Task to complete: After locating the line that contains "H, D = (NUM_HEADS, HEAD_DIM)" in the data below, set down exactly that line and each one after it through the line that contains "N = W_syn.shape[0]", and nothing more.

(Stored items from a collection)
━━━━━━

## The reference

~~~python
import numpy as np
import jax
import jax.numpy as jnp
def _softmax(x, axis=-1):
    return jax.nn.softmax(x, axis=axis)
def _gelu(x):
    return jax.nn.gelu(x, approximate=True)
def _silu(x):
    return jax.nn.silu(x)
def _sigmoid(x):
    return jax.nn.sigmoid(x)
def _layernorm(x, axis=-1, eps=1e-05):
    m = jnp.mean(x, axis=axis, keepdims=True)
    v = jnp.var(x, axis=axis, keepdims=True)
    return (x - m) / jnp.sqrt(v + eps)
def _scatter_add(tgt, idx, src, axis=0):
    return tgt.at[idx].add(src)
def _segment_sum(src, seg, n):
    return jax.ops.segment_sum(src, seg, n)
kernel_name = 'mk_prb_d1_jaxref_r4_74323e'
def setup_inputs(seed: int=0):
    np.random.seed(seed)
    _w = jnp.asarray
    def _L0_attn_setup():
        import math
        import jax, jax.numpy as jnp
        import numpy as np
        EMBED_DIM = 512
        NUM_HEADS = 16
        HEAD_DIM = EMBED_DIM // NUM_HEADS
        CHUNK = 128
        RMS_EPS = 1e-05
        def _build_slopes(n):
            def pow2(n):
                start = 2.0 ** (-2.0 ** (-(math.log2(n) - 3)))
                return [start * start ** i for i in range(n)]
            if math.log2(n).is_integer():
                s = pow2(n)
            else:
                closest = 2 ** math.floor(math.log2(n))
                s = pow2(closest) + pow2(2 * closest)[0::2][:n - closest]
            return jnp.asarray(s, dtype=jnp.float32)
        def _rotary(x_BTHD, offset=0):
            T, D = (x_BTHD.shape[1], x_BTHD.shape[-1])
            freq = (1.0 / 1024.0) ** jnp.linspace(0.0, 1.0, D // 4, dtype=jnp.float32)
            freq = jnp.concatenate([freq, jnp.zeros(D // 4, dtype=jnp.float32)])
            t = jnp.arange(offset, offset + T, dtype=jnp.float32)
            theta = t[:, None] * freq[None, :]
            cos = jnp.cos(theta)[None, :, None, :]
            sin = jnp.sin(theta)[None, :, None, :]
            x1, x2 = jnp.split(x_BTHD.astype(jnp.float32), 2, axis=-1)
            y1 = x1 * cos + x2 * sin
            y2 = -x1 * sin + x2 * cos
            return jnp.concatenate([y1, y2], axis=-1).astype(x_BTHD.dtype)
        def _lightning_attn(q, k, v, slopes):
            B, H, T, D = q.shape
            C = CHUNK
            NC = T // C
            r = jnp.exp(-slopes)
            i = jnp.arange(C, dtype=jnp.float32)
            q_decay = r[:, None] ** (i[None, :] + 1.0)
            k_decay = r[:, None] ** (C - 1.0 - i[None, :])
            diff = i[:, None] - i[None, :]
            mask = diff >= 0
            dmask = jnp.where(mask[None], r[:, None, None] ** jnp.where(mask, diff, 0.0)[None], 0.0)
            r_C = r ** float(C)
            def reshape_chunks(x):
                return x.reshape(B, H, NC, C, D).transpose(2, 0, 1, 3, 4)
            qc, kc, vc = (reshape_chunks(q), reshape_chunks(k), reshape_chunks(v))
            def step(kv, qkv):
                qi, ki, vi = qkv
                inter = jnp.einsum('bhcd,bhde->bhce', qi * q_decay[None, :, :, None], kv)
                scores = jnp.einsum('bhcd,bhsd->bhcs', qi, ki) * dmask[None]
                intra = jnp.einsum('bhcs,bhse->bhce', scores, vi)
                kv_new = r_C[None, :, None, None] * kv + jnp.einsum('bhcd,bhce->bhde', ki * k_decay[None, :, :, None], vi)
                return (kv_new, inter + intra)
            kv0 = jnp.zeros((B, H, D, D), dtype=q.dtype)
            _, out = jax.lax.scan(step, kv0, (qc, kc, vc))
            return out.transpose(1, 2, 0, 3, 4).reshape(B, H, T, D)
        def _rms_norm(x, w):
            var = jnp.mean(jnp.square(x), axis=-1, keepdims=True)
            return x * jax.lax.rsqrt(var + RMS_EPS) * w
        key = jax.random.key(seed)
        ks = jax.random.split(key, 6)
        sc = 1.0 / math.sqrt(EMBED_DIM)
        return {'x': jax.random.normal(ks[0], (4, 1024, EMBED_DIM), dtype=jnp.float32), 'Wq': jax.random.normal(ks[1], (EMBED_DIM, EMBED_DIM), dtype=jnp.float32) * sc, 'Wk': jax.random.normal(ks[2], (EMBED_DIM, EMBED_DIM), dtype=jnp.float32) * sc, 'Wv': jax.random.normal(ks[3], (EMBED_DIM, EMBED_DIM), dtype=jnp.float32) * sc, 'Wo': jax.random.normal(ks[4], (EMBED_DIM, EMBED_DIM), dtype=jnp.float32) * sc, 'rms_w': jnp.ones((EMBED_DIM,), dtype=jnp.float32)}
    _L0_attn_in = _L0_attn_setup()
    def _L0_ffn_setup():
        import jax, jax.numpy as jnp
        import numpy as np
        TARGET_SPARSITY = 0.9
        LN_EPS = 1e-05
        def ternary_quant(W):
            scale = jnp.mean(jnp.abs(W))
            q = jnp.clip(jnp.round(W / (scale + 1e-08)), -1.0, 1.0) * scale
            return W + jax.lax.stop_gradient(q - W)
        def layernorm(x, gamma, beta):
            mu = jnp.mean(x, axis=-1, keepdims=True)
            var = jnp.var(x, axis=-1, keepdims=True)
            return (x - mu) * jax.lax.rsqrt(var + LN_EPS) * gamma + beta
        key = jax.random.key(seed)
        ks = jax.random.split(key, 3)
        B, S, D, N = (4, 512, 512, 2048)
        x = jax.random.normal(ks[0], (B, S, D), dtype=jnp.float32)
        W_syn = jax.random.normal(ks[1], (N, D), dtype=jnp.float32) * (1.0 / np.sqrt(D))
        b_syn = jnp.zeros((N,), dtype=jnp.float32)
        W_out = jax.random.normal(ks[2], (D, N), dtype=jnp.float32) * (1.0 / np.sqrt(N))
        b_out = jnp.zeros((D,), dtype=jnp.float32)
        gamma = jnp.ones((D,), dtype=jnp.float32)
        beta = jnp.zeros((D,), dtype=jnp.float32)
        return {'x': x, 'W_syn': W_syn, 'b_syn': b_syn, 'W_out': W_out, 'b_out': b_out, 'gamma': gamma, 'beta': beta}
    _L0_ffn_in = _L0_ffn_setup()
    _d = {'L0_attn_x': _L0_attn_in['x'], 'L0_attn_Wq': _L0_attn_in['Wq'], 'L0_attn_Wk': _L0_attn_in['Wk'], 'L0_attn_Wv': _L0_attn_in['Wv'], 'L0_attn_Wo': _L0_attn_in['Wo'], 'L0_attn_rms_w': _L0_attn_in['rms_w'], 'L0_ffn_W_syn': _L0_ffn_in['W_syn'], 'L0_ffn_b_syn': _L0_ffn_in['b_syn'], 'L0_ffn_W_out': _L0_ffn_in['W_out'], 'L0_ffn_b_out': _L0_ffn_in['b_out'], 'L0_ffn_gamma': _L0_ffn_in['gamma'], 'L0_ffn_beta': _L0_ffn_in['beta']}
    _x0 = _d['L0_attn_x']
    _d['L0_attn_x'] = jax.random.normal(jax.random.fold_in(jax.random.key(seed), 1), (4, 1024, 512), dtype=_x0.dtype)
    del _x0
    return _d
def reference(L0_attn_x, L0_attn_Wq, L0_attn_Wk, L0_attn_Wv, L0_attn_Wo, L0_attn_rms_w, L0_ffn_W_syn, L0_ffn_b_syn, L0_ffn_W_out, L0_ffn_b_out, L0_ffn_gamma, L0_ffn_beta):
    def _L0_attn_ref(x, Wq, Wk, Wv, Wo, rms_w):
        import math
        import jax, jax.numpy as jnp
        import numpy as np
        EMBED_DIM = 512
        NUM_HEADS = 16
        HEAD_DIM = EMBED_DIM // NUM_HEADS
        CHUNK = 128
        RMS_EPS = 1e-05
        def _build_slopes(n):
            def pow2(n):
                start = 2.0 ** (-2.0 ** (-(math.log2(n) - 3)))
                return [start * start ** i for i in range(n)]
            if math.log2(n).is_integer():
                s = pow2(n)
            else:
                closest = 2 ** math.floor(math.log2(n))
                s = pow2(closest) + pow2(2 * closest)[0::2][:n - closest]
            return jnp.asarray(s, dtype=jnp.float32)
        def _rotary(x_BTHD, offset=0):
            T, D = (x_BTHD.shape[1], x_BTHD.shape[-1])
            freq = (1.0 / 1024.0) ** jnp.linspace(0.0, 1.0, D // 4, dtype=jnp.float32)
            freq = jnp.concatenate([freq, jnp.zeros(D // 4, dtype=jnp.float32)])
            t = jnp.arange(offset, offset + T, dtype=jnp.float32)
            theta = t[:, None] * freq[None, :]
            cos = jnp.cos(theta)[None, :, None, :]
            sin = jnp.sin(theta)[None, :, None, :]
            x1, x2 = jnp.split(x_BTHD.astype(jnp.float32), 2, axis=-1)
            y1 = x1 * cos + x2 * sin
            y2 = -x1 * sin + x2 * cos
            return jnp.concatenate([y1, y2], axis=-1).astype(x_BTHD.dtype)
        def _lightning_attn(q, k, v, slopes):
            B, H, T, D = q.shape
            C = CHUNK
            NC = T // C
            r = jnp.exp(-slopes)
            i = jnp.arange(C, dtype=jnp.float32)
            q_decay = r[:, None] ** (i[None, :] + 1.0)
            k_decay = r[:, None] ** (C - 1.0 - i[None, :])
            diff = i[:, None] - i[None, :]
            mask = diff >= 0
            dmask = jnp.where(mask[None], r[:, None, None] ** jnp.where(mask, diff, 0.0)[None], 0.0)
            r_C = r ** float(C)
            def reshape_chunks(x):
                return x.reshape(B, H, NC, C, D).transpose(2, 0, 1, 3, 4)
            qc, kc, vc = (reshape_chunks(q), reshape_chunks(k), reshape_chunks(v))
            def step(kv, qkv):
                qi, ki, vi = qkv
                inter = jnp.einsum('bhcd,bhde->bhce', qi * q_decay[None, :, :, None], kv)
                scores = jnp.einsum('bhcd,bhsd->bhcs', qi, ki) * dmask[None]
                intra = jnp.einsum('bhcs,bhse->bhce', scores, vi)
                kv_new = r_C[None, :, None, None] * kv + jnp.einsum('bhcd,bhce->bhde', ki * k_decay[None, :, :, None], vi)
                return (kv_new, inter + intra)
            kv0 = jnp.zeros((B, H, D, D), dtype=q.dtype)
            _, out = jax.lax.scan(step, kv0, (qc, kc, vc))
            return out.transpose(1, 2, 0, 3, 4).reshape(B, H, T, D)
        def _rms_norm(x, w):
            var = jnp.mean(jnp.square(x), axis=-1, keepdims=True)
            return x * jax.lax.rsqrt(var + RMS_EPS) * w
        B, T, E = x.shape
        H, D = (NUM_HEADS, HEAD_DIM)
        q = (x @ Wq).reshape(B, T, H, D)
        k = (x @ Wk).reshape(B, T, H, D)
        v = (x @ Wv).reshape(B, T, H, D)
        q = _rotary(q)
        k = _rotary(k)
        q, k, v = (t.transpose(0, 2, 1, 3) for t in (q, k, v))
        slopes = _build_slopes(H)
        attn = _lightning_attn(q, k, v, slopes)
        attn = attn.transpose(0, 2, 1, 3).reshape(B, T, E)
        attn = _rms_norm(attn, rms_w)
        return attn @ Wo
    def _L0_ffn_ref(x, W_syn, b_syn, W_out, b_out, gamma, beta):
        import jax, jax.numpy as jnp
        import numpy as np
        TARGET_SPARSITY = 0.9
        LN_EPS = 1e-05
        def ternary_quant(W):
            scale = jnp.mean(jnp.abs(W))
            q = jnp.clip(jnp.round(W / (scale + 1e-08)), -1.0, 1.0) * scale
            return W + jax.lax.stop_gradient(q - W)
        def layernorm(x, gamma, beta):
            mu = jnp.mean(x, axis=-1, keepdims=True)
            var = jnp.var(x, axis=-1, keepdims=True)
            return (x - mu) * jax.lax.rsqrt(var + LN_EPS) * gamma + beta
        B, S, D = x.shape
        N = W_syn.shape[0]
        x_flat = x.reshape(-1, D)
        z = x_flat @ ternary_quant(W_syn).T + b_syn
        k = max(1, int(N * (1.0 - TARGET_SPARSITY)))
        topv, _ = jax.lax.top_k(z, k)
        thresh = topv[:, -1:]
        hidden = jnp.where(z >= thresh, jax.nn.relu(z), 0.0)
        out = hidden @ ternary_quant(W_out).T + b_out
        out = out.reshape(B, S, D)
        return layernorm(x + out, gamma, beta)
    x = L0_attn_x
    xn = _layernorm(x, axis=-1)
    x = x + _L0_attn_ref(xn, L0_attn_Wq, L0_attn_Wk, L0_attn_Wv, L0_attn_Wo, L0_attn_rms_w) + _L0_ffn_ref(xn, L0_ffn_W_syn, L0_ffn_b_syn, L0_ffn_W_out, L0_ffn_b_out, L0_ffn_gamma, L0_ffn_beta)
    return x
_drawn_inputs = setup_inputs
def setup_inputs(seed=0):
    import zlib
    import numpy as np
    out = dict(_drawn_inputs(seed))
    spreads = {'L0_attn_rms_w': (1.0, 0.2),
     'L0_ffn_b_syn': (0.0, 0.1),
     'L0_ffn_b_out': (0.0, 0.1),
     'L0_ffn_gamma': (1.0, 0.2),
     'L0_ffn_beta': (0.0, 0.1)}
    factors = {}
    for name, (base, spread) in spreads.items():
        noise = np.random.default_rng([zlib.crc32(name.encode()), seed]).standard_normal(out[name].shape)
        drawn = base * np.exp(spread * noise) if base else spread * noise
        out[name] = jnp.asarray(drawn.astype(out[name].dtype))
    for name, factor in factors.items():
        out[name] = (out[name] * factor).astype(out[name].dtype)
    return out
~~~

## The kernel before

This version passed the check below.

━━━━━━

Final answer:
        H, D = (NUM_HEADS, HEAD_DIM)
        q = (x @ Wq).reshape(B, T, H, D)
        k = (x @ Wk).reshape(B, T, H, D)
        v = (x @ Wv).reshape(B, T, H, D)
        q = _rotary(q)
        k = _rotary(k)
        q, k, v = (t.transpose(0, 2, 1, 3) for t in (q, k, v))
        slopes = _build_slopes(H)
        attn = _lightning_attn(q, k, v, slopes)
        attn = attn.transpose(0, 2, 1, 3).reshape(B, T, E)
        attn = _rms_norm(attn, rms_w)
        return attn @ Wo
    def _L0_ffn_ref(x, W_syn, b_syn, W_out, b_out, gamma, beta):
        import jax, jax.numpy as jnp
        import numpy as np
        TARGET_SPARSITY = 0.9
        LN_EPS = 1e-05
        def ternary_quant(W):
            scale = jnp.mean(jnp.abs(W))
            q = jnp.clip(jnp.round(W / (scale + 1e-08)), -1.0, 1.0) * scale
            return W + jax.lax.stop_gradient(q - W)
        def layernorm(x, gamma, beta):
            mu = jnp.mean(x, axis=-1, keepdims=True)
            var = jnp.var(x, axis=-1, keepdims=True)
            return (x - mu) * jax.lax.rsqrt(var + LN_EPS) * gamma + beta
        B, S, D = x.shape
        N = W_syn.shape[0]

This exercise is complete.